RECORDED DATA:
------------------------------------------------------------

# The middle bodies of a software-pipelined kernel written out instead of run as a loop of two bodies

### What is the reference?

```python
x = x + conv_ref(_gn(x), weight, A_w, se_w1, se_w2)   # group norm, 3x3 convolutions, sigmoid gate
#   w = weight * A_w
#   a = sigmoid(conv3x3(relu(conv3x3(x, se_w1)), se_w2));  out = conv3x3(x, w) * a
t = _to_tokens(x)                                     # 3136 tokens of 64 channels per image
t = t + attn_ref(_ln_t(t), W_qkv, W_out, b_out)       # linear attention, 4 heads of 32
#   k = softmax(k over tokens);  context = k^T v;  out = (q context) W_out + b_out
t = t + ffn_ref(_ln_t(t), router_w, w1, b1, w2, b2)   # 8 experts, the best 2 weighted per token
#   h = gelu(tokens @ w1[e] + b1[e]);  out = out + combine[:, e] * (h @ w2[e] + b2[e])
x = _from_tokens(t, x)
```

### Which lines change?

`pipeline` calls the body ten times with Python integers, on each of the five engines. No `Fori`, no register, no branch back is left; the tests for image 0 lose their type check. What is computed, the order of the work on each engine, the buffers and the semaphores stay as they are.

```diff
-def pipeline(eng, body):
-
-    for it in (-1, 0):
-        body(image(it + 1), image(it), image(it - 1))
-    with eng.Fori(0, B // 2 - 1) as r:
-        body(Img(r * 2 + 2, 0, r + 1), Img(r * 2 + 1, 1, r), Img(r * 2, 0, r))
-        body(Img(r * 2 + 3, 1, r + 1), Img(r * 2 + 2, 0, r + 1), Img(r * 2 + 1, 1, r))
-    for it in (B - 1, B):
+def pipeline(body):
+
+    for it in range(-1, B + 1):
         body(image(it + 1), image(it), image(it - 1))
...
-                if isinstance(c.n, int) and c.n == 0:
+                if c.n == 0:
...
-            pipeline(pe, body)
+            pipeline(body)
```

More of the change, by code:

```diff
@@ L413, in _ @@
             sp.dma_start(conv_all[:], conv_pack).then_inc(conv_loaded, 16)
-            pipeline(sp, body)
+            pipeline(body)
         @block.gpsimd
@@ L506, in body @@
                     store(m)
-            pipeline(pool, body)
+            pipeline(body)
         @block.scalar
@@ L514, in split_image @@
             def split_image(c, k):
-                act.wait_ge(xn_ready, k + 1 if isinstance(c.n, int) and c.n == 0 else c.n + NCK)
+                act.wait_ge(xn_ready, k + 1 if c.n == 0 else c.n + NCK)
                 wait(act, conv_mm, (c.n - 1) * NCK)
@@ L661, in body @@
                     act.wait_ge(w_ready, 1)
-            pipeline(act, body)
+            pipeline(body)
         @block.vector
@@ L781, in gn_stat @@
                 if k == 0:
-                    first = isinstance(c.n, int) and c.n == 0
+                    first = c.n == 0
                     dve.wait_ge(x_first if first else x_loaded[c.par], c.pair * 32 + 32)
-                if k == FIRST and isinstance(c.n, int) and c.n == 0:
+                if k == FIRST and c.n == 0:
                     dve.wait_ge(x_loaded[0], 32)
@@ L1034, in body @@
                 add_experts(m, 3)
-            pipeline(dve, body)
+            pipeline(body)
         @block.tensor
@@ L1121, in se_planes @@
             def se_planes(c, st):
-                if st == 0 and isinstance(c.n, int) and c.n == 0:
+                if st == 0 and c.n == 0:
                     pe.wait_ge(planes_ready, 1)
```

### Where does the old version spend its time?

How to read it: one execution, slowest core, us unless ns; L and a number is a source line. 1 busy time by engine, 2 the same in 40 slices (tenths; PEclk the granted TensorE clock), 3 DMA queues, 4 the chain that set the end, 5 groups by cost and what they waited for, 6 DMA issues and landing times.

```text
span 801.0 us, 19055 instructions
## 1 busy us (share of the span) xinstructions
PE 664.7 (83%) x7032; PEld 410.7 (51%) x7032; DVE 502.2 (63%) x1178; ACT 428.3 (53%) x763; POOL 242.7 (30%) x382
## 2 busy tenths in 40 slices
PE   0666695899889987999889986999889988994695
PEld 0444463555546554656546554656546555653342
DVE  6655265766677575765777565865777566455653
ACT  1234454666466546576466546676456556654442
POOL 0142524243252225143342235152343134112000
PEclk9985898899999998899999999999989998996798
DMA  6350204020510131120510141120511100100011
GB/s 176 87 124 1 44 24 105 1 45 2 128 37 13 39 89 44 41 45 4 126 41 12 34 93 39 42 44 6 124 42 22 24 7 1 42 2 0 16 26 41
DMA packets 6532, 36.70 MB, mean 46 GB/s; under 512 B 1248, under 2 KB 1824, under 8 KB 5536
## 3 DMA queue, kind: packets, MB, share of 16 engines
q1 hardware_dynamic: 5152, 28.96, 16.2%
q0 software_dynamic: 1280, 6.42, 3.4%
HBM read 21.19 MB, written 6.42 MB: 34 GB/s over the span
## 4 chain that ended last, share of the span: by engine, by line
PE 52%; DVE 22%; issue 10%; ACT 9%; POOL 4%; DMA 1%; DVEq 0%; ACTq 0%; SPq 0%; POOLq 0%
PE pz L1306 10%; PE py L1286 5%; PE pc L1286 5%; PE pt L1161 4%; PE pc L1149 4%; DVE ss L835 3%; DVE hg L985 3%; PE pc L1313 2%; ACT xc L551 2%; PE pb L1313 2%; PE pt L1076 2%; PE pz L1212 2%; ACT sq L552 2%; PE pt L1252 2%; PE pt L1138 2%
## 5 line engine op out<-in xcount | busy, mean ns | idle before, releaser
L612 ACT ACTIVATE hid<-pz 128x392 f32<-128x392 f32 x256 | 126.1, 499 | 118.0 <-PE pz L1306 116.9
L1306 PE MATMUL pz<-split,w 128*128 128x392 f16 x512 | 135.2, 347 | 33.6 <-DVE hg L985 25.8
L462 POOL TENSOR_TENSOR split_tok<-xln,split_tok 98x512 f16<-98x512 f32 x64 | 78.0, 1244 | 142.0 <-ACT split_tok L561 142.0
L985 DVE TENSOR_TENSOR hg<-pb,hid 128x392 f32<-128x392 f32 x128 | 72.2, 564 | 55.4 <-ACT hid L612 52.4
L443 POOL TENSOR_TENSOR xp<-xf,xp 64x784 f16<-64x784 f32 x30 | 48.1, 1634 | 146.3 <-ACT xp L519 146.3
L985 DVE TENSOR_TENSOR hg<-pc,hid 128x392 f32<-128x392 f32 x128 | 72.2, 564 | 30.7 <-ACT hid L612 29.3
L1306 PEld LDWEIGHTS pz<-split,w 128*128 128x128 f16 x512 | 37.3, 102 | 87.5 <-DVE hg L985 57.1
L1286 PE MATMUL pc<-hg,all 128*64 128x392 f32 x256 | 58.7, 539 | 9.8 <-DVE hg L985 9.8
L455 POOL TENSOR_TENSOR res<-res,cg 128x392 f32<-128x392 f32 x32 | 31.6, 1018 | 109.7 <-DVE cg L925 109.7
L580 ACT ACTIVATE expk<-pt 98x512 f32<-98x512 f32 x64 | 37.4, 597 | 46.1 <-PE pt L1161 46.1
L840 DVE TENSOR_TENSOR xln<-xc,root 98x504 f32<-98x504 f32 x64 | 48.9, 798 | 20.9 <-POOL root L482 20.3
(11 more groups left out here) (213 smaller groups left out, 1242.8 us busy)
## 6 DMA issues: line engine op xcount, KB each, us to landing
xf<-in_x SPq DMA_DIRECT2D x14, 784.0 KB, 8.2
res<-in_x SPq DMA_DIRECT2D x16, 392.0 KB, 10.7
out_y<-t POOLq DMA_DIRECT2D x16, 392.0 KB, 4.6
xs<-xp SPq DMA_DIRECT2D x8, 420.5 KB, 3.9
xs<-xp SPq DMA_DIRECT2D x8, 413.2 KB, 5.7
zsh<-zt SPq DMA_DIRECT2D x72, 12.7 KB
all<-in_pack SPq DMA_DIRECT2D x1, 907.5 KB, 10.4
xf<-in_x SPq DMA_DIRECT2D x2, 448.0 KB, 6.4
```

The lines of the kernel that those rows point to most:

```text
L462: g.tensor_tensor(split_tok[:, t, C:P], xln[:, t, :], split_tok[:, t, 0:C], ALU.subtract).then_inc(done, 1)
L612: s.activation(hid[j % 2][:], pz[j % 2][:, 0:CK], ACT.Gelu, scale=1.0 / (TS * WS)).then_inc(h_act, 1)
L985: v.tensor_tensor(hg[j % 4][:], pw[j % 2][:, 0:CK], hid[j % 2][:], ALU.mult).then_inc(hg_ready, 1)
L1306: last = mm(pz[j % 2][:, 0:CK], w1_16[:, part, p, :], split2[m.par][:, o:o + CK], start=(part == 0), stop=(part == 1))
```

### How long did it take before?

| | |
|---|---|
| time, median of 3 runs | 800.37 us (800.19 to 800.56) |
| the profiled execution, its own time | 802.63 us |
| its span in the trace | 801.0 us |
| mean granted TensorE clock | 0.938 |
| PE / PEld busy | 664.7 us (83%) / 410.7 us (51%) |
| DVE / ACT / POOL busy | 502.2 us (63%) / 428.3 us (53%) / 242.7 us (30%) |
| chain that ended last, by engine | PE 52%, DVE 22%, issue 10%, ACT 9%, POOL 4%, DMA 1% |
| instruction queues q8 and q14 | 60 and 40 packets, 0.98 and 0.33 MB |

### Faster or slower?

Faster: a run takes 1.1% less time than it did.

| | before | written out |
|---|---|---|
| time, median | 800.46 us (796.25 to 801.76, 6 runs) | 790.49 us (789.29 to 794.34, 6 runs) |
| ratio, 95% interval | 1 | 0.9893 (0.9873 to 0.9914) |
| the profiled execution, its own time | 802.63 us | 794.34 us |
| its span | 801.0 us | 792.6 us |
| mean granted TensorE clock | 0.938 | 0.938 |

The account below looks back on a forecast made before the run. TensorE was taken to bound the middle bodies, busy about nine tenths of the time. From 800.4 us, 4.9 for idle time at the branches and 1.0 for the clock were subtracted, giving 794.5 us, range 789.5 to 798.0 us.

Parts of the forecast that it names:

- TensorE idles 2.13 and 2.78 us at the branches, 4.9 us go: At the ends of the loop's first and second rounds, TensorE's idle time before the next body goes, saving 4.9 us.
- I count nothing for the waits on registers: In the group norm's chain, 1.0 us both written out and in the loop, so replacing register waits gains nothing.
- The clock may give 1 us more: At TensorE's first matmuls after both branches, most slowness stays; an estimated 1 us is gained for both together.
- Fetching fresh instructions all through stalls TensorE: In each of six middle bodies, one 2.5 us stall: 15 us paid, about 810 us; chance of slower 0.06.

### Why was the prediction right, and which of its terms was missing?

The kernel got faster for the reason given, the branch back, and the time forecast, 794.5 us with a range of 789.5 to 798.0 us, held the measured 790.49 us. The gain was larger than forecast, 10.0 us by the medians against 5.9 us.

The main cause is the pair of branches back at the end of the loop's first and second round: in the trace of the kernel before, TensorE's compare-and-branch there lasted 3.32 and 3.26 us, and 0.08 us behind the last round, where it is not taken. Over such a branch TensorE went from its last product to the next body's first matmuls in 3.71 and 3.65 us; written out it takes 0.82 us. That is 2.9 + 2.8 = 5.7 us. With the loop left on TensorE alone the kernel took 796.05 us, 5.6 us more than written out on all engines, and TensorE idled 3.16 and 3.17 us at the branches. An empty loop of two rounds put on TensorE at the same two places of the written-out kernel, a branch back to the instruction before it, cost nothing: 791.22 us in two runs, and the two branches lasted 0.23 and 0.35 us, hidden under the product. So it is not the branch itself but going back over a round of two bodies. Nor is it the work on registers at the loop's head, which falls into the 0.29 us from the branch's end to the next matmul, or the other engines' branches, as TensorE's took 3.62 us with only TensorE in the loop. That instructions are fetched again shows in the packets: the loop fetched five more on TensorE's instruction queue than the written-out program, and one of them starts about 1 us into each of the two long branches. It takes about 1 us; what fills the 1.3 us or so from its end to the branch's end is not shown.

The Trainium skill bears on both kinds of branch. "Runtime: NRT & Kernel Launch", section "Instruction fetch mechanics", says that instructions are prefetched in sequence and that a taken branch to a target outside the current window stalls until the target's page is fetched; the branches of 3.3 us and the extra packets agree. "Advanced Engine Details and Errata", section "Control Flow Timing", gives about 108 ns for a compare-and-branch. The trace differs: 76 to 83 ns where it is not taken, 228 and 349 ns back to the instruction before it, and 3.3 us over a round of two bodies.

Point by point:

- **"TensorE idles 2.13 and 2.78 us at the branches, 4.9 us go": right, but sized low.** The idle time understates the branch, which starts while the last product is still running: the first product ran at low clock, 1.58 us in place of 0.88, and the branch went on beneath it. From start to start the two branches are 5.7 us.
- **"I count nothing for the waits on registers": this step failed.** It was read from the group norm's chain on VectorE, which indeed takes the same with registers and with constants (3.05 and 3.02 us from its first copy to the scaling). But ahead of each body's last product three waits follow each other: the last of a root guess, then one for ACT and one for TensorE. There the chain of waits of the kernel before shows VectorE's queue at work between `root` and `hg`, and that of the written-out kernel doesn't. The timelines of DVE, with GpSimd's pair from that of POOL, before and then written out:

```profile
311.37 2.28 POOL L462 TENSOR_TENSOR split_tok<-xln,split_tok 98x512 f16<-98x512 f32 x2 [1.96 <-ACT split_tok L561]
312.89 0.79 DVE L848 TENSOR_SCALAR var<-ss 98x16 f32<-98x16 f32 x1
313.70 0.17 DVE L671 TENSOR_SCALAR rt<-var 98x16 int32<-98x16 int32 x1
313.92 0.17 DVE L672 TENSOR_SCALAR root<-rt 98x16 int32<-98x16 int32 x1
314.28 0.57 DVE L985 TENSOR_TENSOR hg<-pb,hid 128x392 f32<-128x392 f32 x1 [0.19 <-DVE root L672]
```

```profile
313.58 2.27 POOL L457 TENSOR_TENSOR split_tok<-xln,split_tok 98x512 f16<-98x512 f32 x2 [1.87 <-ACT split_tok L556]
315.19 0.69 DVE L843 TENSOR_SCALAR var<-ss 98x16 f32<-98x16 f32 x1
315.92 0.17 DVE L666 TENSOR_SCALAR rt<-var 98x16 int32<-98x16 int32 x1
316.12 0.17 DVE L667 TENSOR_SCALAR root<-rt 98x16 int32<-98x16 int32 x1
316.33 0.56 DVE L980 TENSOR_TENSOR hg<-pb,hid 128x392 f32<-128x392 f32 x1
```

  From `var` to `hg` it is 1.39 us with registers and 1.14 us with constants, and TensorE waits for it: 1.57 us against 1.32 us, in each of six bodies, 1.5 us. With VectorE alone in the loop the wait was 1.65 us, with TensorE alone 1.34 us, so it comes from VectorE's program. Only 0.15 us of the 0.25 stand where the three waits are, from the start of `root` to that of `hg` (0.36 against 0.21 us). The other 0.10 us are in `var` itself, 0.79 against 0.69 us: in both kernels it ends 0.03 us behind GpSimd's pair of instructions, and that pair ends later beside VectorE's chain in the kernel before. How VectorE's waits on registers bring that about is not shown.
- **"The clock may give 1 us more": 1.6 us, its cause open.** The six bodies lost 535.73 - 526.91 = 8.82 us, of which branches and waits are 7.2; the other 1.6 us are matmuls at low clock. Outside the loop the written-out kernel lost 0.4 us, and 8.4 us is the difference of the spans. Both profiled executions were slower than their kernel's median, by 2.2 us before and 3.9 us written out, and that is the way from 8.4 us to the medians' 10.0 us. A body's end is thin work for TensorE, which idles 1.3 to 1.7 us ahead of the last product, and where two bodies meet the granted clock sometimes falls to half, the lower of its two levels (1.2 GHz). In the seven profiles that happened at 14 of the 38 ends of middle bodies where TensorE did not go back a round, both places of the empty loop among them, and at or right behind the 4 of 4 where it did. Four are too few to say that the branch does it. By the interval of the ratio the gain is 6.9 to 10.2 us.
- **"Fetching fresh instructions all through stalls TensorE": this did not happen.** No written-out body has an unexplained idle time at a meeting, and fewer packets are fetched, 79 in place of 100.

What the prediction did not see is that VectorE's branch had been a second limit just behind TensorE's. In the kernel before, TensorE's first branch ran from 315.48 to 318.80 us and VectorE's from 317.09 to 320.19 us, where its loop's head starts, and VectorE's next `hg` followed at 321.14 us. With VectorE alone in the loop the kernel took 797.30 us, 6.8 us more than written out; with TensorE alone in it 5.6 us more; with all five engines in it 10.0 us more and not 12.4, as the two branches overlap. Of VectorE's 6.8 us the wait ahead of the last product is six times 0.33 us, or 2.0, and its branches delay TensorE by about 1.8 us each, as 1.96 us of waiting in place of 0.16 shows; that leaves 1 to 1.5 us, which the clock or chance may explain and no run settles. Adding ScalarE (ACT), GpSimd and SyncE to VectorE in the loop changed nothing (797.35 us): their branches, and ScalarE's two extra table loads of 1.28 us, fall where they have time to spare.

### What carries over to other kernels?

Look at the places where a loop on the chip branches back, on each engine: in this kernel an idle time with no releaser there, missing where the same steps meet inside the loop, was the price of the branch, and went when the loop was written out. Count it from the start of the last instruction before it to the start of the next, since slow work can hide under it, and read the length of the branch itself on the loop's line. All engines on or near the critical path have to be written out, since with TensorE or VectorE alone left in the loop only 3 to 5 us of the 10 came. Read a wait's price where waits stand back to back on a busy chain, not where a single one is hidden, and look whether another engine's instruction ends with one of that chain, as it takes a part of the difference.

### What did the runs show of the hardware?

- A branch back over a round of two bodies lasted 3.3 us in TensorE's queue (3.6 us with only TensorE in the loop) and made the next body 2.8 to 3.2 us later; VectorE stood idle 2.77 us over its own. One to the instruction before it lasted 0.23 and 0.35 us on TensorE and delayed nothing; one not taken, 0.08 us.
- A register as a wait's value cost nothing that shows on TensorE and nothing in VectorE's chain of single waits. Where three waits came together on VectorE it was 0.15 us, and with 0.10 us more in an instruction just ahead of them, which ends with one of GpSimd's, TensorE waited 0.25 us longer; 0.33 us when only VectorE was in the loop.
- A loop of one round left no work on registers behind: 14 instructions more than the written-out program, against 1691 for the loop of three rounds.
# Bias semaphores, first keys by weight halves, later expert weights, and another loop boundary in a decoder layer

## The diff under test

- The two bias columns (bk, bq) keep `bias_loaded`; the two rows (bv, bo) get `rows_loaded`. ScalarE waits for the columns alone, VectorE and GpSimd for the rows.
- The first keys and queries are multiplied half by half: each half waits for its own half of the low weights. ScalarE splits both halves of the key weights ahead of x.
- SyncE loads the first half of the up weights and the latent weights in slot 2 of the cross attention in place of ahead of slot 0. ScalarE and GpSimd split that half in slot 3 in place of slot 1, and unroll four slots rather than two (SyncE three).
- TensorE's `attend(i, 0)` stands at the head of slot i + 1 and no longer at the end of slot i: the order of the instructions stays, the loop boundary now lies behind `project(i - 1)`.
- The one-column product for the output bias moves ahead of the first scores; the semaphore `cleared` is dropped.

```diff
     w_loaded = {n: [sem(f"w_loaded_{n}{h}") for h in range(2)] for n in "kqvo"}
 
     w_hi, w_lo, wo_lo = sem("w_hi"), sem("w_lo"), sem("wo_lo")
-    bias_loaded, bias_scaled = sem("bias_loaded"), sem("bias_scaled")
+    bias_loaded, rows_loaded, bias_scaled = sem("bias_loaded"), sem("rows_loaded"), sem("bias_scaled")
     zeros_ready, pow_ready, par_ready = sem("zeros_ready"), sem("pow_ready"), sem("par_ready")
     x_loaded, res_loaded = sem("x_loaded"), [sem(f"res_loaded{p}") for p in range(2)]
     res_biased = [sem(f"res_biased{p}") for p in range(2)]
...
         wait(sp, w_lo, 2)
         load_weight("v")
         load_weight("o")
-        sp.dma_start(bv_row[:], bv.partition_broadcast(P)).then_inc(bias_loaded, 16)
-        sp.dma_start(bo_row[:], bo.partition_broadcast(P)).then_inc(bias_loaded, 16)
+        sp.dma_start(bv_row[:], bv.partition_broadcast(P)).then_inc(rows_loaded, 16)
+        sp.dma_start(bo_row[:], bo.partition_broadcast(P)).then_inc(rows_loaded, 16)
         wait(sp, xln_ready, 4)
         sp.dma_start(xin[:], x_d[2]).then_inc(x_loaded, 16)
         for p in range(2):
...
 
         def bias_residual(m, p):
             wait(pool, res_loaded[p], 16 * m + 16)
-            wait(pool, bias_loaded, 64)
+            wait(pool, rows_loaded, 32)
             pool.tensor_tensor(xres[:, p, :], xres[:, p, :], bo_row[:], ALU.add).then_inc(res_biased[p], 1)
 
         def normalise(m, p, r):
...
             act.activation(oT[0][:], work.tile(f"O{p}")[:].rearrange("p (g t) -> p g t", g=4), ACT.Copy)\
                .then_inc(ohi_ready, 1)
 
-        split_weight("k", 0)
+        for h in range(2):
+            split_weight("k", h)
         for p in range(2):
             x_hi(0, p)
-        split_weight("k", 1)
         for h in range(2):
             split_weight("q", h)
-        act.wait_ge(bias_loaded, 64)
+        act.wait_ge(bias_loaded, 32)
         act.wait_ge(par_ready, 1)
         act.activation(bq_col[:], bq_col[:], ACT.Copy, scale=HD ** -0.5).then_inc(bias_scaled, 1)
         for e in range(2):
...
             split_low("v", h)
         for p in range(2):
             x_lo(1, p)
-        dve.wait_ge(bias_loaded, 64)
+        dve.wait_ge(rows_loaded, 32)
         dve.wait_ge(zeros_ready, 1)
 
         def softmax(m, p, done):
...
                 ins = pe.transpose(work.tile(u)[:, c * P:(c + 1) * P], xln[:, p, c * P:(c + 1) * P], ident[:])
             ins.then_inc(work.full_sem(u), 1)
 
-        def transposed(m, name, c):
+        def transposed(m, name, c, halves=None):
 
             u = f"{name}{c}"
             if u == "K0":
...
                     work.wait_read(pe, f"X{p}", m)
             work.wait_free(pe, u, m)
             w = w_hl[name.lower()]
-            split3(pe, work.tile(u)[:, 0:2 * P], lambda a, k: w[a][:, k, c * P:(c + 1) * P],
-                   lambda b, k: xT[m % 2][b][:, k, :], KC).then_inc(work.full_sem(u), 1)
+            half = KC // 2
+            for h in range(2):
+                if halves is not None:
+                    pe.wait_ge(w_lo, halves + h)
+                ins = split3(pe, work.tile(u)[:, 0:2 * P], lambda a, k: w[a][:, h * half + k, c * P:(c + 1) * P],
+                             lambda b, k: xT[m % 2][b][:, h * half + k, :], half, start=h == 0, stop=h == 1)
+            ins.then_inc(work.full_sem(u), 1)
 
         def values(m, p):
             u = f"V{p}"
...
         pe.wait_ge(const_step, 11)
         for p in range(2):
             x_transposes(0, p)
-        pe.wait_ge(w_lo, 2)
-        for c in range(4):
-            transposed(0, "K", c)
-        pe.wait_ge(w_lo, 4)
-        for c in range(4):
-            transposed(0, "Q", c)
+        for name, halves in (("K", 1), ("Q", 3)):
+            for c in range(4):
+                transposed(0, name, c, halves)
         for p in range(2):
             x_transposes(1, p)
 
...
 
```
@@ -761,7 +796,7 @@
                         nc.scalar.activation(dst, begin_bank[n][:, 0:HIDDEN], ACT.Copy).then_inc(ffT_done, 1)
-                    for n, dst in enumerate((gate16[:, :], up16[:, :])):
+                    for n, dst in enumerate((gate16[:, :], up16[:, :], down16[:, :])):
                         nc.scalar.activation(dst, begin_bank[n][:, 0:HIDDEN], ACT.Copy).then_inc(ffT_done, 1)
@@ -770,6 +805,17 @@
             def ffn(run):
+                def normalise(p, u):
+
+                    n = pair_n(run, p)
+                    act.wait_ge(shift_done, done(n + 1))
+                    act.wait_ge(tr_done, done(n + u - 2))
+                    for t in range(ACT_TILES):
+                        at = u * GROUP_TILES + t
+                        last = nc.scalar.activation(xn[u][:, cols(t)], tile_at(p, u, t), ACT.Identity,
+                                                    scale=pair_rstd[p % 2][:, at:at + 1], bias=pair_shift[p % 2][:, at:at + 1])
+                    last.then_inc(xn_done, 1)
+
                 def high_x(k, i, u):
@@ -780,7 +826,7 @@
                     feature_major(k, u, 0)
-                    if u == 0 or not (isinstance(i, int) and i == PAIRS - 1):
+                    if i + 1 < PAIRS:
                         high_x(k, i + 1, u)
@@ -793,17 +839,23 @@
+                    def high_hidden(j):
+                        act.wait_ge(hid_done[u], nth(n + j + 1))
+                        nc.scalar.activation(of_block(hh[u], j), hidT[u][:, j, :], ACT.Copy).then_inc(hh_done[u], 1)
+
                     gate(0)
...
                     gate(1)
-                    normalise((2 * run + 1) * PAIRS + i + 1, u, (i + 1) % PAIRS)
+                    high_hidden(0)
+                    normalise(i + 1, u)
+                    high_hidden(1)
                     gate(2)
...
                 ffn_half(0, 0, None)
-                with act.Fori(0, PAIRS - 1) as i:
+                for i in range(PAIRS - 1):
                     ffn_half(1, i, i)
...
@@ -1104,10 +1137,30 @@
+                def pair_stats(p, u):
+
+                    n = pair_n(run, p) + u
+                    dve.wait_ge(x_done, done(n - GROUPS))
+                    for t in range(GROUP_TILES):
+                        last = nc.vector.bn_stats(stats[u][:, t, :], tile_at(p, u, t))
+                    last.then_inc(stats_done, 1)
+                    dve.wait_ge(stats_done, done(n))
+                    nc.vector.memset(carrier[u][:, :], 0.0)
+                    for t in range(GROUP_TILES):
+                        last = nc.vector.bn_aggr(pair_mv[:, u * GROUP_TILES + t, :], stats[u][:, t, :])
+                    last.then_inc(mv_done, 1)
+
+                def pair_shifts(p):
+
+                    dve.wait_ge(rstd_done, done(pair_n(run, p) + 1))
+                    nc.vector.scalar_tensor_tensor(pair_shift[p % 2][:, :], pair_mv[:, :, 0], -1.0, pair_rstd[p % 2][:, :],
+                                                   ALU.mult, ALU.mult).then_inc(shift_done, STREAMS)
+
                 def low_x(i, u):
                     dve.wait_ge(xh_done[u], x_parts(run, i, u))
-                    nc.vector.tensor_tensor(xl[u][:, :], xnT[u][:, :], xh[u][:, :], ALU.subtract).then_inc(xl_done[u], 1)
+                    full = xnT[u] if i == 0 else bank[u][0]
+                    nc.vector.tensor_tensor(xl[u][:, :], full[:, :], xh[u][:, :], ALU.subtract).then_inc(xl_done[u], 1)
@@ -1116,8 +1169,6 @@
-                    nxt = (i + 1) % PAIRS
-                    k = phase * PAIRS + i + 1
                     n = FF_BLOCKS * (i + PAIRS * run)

------------------------------------------------------------

DESCRIPTION OF THE TASK: Within the material above, the line with "### What did the runs show of the hardware?" opens the range and the line with "- The two bias" closes it; reproduce that range word for word.

WRITTEN RESPONSE:
### What did the runs show of the hardware?

- A branch back over a round of two bodies lasted 3.3 us in TensorE's queue (3.6 us with only TensorE in the loop) and made the next body 2.8 to 3.2 us later; VectorE stood idle 2.77 us over its own. One to the instruction before it lasted 0.23 and 0.35 us on TensorE and delayed nothing; one not taken, 0.08 us.
- A register as a wait's value cost nothing that shows on TensorE and nothing in VectorE's chain of single waits. Where three waits came together on VectorE it was 0.15 us, and with 0.10 us more in an instruction just ahead of them, which ends with one of GpSimd's, TensorE waited 0.25 us longer; 0.33 us when only VectorE was in the loop.
- A loop of one round left no work on registers behind: 14 instructions more than the written-out program, against 1691 for the loop of three rounds.
# Bias semaphores, first keys by weight halves, later expert weights, and another loop boundary in a decoder layer

## The diff under test

- The two bias columns (bk, bq) keep `bias_loaded`; the two rows (bv, bo) get `rows_loaded`. ScalarE waits for the columns alone, VectorE and GpSimd for the rows.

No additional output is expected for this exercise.